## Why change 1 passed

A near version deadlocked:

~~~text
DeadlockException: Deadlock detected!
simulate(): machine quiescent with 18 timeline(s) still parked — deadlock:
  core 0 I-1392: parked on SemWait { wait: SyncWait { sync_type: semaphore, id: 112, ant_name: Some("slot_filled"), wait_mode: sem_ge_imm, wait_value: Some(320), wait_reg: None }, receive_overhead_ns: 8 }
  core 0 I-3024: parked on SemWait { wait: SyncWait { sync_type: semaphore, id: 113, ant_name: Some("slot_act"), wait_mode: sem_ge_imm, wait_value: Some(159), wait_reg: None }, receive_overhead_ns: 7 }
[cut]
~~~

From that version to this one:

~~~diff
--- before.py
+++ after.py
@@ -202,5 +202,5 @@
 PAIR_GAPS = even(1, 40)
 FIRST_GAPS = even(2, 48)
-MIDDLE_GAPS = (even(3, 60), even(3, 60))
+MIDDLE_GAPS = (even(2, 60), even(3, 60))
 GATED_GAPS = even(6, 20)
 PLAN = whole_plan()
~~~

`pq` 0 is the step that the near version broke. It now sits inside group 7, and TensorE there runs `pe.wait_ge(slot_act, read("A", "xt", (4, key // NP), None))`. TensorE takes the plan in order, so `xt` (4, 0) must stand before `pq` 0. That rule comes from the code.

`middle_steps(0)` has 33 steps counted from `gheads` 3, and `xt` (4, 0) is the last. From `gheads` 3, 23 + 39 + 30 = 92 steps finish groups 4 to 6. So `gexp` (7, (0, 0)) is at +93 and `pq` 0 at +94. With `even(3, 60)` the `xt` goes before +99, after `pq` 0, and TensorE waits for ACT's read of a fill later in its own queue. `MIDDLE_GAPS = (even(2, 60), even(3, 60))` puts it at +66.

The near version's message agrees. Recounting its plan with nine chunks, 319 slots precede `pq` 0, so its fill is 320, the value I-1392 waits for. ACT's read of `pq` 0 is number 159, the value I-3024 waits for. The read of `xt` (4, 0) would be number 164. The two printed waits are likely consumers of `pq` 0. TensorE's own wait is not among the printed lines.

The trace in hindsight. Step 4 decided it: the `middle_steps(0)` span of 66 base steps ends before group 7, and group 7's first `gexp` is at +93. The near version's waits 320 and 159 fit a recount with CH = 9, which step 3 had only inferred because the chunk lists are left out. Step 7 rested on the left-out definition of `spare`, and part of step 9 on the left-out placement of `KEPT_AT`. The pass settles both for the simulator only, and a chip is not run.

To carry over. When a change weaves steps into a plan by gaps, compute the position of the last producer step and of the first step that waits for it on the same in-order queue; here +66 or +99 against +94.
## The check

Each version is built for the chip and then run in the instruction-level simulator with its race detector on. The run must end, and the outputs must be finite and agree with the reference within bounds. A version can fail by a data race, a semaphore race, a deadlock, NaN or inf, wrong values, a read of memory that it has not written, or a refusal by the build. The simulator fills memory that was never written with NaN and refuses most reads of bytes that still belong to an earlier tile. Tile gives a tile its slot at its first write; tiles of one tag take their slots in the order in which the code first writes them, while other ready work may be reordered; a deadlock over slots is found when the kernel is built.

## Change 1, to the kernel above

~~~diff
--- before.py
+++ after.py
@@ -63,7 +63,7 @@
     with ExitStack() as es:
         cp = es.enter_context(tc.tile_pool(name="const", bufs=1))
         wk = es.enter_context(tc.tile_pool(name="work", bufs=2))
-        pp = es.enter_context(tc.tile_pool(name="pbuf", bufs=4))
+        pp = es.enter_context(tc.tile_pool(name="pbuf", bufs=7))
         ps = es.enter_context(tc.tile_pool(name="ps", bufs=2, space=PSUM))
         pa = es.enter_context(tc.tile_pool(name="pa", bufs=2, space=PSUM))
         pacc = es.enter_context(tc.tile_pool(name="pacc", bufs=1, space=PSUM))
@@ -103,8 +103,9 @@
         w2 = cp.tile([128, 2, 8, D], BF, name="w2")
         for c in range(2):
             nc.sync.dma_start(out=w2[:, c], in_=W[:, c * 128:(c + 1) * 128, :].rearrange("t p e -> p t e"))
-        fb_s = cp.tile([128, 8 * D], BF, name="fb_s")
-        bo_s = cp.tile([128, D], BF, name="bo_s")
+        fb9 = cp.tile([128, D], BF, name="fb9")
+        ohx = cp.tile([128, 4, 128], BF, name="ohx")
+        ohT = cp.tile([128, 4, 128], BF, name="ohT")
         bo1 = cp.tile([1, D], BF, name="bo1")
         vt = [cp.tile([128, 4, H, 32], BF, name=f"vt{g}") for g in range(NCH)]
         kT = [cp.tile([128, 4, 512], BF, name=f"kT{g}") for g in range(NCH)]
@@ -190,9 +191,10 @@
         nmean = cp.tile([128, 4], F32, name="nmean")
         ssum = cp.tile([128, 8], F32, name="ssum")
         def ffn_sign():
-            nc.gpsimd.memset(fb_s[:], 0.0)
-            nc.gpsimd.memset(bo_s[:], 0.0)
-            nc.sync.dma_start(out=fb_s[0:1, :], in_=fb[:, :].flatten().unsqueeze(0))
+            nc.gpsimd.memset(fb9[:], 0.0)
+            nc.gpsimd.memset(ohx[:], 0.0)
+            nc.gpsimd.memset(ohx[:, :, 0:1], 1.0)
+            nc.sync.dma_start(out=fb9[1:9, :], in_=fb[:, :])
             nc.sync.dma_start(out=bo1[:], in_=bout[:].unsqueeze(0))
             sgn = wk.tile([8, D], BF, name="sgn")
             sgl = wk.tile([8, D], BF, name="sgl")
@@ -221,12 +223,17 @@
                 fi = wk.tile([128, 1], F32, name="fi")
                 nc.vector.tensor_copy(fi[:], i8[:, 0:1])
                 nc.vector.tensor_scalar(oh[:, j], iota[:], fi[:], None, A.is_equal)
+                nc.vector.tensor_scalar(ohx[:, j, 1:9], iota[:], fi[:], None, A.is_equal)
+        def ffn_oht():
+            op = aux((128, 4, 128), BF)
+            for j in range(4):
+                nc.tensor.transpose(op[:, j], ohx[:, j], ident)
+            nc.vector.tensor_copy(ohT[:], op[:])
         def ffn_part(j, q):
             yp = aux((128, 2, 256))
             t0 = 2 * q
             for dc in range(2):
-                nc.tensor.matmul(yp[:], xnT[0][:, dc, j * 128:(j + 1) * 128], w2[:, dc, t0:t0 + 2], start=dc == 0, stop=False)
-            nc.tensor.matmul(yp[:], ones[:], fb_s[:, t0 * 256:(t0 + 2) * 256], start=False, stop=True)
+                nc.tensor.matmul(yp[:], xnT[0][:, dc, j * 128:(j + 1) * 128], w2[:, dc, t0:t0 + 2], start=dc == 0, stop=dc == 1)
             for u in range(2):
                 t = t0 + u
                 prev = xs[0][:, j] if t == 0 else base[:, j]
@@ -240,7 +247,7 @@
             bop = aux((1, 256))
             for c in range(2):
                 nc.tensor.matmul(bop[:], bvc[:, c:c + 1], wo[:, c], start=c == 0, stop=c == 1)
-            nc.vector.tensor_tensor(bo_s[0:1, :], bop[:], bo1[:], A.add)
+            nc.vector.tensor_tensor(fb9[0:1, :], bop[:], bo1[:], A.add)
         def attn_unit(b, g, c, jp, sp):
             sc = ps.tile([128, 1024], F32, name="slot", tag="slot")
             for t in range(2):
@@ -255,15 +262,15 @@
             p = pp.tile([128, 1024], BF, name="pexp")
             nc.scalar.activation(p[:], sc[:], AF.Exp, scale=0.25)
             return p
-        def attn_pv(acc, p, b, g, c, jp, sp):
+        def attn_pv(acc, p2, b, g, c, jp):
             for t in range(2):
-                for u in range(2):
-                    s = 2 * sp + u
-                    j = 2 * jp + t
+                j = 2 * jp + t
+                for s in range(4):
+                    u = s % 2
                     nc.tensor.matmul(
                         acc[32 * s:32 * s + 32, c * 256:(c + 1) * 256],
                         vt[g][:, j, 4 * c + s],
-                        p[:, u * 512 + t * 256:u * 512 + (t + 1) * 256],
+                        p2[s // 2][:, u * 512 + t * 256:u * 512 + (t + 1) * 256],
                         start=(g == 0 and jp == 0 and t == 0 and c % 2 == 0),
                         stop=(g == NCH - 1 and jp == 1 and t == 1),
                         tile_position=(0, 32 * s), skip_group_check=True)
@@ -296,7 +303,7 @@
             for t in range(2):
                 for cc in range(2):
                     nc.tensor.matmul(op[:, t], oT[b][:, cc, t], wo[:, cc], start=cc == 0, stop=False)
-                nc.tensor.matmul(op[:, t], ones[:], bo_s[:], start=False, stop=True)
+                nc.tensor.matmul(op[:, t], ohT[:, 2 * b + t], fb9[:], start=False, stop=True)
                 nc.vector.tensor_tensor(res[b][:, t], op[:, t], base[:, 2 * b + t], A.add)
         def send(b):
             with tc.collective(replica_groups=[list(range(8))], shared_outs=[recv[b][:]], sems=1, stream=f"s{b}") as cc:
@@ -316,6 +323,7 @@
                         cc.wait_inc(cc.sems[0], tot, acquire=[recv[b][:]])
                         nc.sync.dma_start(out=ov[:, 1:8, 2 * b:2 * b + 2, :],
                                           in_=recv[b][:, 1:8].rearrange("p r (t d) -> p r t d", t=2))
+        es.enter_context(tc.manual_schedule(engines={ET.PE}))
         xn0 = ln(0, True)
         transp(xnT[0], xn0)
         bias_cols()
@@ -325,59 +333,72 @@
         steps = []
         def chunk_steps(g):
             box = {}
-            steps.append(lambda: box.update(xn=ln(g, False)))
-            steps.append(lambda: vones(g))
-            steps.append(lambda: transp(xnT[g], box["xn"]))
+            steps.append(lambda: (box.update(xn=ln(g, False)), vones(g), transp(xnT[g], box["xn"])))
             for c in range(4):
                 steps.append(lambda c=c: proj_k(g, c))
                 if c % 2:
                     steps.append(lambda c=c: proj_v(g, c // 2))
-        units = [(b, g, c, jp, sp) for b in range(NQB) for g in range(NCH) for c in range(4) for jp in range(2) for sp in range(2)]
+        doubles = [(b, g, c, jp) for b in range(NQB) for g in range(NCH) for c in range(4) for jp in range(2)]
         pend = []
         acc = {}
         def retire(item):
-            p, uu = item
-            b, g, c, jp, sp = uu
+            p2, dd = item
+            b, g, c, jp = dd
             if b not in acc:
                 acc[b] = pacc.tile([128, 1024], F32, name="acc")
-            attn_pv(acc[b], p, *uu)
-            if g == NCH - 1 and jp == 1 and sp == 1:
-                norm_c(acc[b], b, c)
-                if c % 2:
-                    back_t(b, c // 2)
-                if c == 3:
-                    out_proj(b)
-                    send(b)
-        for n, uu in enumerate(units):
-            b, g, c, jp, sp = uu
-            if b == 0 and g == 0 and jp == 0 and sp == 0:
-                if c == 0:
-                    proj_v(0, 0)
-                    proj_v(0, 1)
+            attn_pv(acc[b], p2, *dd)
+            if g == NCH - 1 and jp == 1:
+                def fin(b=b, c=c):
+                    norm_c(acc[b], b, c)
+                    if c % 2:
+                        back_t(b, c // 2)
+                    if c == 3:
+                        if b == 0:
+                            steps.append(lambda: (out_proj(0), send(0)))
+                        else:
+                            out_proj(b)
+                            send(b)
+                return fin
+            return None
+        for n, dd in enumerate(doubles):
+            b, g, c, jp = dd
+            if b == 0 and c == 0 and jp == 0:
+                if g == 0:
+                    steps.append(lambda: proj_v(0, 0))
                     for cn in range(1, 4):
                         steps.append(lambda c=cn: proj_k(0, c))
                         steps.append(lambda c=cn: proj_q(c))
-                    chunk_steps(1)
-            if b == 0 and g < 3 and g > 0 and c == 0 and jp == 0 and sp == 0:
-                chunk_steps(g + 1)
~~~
▬▬▬
__Problem requirements__
Going back over the entries above, copy word for word every line from the one that has "nc.tensor.matmul(op[:, t], oT[b][:, cc, t], wo[:, cc], start=cc" on through the one that has "fb9[:], start=False, stop=True)".

__Result of the exercise__
                     nc.tensor.matmul(op[:, t], oT[b][:, cc, t], wo[:, cc], start=cc == 0, stop=False)
-                nc.tensor.matmul(op[:, t], ones[:], bo_s[:], start=False, stop=True)
+                nc.tensor.matmul(op[:, t], ohT[:, 2 * b + t], fb9[:], start=False, stop=True)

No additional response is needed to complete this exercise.